When we are back in school or work constantly moving and running, back at Pa’s house it is still and frankly empty.

So, be patient and think of it as them making full use of this social gathering instead of feeling like Aunty Lee’s story would be more appreciated when told to the forgetful neighbour.


It is no secret that attracting fortune is an integral piece of Chinese New Year tradition, second only to family.

It is wrapped around gifts of cash, pasted on the walls, and it’s even part of the wishes uttered when we greet each other. In conversation work is brought up, business success, wages, bonuses.

Wishing for good fortune is part of Chinese New Year celebrations.

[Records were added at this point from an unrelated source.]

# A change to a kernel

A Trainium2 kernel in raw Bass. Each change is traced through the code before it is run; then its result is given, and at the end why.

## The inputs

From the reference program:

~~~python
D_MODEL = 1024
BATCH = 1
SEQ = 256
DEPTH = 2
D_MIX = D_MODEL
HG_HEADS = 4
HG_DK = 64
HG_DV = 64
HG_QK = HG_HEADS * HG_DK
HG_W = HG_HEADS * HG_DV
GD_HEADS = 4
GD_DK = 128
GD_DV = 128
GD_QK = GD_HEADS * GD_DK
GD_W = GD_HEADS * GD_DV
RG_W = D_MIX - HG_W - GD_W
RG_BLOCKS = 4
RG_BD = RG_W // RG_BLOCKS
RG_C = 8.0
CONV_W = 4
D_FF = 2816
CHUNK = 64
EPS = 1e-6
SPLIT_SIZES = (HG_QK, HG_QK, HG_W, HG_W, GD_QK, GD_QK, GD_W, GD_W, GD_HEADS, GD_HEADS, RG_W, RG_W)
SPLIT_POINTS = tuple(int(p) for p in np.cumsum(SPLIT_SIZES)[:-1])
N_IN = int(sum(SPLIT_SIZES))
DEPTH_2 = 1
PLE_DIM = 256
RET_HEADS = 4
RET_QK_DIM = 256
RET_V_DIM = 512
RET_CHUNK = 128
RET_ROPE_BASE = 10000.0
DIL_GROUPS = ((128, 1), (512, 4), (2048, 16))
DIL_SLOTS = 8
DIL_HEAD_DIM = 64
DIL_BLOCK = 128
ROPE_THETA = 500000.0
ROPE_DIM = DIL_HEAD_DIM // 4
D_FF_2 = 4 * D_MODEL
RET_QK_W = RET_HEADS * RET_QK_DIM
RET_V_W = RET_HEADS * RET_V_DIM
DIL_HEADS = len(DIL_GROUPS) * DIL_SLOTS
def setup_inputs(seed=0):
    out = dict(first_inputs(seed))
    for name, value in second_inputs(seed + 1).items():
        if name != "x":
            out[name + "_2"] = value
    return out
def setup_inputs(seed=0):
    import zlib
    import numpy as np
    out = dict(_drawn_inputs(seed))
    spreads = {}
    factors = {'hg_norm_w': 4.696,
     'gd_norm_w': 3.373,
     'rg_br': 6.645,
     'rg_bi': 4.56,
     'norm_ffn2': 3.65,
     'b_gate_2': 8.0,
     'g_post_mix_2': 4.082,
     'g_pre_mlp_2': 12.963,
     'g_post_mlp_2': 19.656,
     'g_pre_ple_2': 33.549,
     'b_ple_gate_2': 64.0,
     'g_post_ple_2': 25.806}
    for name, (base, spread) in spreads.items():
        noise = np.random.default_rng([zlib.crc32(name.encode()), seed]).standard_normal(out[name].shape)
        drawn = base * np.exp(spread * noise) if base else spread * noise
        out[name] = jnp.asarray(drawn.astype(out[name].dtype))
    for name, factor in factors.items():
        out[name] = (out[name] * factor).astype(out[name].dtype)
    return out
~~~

Have you heard questions like this before: ‘You need to find a better job, lah, your younger brother makes more money in accounting,’ ‘Maybe you should talk to your cousin to get better stocks’, or ‘You got NFT, ah?’

Money is important, but not more than the personal value you bring to your family. No matter if one is a multimillionaire or a McDonald’s trainee, in a family gathering everyone should be treated equally. Because no matter how rich or poor you are, everyone is equally worthy.


One unfortunate symptom of growing older is the toll it takes on the body physically but more so mentally. Patience sometimes does not grow with age, only the thinness of tempers.

Pride and prejudice will be two things we will deal with our entire lives. Whether we allow others’ lack of patience to rub off our own is up to us.

For some families conversations can go south with one small step, in such situations remember to be patient. Be the example of what tolerance looks like by being tolerant.